November 9, 2006 | bpfna

from Don Sly, a member of the National Religious Campaign Against Torture (NRCAT):

We from St. Mary's Parish in Seattle were out demonstrating our displeasure with our Federal Government's posture about torture of prisoners.

We had a couple large signs (about 5' x 5').

One had the unimpeachable statement: "Jesus Said to Visit the Imprisoned. Not Torture Them."

While not strictly true (Actually, around Matthew 25 Jesus said "the Righteous" would enter the kingdom on "The King's" right hand because, among other things, the Righteous had visited those in prison.) the meaning is clear. Besides, you know how poorly we Catholics read the Bible, and so we deserve a little license in our remembering.

Here's the point of all this: Rita, one of our more stalwart and perceptive sign hoisters, suddenly said, "Wait a minute! Why are we out here by the freeway offramp, hoisting these signs as if the signs say something
controversial? Why is not this sign already stuck in St. Mary's lawn, for all the world to see?"

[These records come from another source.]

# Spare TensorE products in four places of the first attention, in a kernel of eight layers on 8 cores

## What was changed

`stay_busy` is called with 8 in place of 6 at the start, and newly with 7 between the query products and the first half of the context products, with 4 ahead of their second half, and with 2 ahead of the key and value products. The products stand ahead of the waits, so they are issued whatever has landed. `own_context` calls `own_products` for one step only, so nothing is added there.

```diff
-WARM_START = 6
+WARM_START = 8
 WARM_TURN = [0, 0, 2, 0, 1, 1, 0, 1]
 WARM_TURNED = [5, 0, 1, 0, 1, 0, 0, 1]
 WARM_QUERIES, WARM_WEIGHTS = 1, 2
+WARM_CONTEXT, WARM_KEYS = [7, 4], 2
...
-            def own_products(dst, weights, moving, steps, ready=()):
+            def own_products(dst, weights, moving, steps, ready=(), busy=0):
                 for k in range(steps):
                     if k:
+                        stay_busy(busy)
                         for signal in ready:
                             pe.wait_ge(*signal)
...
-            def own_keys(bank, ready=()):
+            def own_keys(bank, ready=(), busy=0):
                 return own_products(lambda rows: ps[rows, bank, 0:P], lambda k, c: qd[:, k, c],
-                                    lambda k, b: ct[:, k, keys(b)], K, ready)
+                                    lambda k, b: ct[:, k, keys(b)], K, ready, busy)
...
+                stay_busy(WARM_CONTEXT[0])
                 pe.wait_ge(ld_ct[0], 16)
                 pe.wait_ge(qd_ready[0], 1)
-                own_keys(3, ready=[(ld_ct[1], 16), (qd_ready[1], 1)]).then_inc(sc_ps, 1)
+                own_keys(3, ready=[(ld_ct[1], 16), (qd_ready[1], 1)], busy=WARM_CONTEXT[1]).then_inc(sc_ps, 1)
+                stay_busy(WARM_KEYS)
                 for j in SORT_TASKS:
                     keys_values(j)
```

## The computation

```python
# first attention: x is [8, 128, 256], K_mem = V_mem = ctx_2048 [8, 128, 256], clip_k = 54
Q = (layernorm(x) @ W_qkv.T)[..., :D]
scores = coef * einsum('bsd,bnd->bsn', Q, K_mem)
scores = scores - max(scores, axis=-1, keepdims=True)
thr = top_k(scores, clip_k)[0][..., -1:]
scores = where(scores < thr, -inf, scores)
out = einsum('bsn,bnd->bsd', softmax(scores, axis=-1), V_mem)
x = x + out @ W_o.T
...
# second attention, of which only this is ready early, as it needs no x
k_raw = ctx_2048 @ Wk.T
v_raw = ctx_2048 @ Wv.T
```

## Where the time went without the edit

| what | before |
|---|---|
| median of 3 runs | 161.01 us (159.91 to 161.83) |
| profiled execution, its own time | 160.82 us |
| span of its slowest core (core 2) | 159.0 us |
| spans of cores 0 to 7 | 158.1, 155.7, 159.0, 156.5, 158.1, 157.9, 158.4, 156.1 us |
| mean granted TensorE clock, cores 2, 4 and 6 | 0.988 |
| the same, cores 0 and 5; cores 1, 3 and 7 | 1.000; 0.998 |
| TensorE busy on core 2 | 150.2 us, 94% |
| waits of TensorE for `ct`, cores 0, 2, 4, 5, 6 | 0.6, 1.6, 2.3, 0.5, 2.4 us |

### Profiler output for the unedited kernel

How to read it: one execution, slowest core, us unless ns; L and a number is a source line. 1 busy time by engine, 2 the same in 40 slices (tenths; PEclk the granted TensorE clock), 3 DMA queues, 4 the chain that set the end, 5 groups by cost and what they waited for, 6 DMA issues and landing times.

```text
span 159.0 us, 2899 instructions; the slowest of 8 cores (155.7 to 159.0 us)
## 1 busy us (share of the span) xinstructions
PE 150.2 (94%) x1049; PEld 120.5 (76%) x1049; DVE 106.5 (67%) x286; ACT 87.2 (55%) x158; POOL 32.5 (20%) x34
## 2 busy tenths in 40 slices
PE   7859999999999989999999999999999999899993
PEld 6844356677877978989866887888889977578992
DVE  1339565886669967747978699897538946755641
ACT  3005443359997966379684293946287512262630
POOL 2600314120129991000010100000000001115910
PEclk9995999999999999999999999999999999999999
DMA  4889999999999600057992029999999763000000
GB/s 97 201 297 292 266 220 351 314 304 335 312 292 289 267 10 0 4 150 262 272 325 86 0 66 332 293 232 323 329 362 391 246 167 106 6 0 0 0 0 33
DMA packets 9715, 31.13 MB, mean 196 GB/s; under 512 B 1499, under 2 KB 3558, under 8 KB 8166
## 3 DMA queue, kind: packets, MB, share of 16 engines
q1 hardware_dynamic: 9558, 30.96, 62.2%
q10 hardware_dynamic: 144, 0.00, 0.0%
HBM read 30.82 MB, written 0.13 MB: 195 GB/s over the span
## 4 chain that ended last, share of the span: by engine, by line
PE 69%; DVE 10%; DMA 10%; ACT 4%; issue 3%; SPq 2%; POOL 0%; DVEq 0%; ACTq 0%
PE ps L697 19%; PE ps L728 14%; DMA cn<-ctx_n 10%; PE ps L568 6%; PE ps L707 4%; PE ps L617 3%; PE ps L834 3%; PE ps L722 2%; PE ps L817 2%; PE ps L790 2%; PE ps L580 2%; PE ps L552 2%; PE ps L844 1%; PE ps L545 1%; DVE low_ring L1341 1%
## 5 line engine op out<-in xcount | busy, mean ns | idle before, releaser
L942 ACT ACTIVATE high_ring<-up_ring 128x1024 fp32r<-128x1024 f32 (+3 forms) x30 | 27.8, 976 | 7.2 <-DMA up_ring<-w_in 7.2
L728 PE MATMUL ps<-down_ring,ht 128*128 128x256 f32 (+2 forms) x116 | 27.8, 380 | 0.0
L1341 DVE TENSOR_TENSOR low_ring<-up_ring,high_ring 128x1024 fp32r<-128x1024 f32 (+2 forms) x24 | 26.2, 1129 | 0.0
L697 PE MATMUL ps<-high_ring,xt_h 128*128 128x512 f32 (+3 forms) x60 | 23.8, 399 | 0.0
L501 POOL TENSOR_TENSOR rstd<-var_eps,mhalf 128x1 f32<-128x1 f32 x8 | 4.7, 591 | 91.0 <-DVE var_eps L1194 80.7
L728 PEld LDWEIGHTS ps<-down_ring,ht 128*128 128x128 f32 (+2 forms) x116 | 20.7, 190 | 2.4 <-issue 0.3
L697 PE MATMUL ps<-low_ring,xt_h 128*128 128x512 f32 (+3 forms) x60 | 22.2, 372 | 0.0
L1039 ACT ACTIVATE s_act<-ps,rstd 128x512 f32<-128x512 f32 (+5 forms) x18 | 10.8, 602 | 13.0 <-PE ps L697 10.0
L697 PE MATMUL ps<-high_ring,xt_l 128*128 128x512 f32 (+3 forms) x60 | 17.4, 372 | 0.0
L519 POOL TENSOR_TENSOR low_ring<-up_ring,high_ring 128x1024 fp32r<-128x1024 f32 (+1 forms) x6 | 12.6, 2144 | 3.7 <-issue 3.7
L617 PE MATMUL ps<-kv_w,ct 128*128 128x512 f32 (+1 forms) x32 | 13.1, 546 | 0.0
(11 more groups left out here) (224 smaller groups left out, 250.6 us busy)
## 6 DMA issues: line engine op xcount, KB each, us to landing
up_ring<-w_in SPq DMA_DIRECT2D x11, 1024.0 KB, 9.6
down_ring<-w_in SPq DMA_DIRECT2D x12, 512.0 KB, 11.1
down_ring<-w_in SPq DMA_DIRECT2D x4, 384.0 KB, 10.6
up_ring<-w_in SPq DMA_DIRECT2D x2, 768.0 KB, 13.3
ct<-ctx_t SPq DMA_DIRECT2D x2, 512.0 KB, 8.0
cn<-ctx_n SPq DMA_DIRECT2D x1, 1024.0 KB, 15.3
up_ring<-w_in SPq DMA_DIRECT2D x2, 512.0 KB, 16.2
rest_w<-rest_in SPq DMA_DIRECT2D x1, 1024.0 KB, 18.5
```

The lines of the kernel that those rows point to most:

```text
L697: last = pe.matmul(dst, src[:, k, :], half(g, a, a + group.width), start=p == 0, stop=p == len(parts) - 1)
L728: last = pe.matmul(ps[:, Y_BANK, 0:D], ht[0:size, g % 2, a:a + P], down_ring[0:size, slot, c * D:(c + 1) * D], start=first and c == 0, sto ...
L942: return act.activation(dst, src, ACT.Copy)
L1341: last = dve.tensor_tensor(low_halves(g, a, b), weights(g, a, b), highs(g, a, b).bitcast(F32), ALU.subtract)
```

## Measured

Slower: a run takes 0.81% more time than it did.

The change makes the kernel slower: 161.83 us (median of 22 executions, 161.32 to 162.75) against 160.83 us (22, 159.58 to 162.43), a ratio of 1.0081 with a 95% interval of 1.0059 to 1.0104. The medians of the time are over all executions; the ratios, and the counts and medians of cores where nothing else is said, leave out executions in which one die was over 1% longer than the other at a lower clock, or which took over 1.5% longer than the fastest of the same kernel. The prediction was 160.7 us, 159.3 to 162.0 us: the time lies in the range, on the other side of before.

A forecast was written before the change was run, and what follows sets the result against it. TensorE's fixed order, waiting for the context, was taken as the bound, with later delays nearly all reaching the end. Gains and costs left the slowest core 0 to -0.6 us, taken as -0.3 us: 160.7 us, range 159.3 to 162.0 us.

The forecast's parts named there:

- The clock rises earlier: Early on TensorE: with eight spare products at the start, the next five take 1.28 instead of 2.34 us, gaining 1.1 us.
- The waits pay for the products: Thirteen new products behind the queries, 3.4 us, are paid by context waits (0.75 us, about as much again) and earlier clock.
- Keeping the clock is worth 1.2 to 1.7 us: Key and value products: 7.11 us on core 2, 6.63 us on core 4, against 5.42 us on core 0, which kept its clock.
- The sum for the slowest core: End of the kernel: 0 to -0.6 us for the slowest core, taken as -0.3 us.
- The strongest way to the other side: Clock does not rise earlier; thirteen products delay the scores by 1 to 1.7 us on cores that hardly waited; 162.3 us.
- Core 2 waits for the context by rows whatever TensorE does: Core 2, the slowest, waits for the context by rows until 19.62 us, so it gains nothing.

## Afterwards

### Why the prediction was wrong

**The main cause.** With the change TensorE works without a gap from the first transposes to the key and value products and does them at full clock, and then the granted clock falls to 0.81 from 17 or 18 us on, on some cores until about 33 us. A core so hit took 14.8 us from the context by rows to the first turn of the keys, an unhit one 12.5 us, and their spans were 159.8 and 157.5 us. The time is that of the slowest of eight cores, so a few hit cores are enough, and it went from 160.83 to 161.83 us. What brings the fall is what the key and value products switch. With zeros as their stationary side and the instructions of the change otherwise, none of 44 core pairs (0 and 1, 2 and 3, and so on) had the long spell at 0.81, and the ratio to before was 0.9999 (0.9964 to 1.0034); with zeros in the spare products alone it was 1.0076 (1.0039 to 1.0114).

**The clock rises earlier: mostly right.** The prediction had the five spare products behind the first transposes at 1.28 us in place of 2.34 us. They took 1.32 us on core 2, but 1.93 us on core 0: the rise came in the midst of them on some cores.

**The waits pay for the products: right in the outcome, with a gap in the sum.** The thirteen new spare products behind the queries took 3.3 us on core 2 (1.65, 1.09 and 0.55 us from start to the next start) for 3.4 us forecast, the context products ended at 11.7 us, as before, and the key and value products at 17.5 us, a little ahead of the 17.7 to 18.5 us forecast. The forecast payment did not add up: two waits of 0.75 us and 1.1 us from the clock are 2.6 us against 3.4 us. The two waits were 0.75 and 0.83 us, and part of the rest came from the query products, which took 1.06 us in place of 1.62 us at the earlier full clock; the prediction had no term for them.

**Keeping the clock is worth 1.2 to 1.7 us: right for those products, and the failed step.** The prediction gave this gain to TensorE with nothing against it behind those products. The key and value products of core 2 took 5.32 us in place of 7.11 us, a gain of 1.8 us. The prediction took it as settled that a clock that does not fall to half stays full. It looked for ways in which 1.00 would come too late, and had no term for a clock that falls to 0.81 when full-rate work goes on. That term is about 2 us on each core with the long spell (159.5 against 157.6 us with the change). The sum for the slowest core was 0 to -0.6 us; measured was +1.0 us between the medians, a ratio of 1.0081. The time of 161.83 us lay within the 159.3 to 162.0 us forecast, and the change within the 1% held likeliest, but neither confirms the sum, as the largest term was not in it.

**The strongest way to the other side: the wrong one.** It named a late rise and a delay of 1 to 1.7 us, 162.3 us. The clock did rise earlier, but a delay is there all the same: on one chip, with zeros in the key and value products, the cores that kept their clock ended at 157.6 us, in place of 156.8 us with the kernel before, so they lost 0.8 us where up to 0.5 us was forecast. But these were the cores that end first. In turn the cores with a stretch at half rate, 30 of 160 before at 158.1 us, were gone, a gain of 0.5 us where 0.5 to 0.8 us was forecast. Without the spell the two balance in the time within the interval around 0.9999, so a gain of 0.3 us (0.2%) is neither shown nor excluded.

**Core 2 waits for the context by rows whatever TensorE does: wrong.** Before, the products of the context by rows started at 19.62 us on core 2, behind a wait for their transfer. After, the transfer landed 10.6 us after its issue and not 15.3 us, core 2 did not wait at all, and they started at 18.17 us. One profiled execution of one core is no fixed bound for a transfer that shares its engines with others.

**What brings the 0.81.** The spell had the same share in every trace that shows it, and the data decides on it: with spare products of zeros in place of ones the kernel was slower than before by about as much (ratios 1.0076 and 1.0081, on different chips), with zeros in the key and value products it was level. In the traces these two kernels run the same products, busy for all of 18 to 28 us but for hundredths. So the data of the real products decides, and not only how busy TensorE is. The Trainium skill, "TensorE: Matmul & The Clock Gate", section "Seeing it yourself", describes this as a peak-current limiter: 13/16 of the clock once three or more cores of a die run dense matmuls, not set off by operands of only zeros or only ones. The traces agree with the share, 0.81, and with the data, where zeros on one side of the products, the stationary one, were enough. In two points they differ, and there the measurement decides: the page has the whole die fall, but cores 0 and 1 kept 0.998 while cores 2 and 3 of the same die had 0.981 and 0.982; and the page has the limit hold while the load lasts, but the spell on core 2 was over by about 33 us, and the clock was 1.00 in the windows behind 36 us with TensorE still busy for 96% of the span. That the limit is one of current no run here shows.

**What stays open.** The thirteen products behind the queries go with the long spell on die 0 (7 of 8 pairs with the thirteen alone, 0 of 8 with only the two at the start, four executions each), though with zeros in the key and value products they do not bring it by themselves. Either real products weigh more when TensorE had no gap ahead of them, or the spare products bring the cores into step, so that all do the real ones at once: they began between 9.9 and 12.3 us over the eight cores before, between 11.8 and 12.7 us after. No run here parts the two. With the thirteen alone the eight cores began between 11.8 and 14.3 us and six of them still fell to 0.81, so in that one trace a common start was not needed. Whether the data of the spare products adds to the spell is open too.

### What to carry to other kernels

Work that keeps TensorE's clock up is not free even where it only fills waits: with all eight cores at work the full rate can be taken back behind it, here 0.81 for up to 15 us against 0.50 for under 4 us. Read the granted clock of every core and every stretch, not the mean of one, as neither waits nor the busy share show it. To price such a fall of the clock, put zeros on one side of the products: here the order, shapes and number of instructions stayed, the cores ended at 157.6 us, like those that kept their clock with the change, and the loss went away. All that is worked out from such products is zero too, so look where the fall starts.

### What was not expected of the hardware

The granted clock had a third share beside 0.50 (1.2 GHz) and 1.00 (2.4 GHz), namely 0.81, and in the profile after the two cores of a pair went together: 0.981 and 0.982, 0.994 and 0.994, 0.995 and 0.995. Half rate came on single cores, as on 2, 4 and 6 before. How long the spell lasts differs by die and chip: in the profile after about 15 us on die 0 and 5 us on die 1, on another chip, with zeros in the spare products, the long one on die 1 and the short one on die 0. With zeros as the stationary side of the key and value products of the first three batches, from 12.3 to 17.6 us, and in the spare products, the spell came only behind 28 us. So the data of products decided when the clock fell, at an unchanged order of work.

What Rita meant was that in today's world, how can a Christian church NOT have a sign saying how Christ feels about the Law of our Land, which specifically writes the Geneva Conventions outside the treatment of people the Executive is free to designate as "enemy combatants.?" What is the slightest bit controversial about that?

So, now St. Mary's Church has the sign.

Here's what I fanticize every church doing;

The youth group gathers, magic markers in hand, to trace out on a tarp (or whatever you can come up with) the projected image of the words: "Jesus Said to Visit the Imprisoned. Not Torture Them."

Use whatever font you like. Shadow them. Border them. Translate to Hebrew. Spanish. Arabic.

Then, using bits of sponge or actual artist brushes, the kids paint the sign letters in outrageous colors. Or, in black and white. Whatever.

While the letters dry, out comes a scrap 2x4, with two 4-foot horizontal pieces. Fix the tarp to the frame, and taper the bottom of the 2x4. Next, someone gets a big hammer and 10 minutes later there isn't any doubt where that community stands on the issue.

This is a chance for every kid to be a leader...after all, which of us likes torture?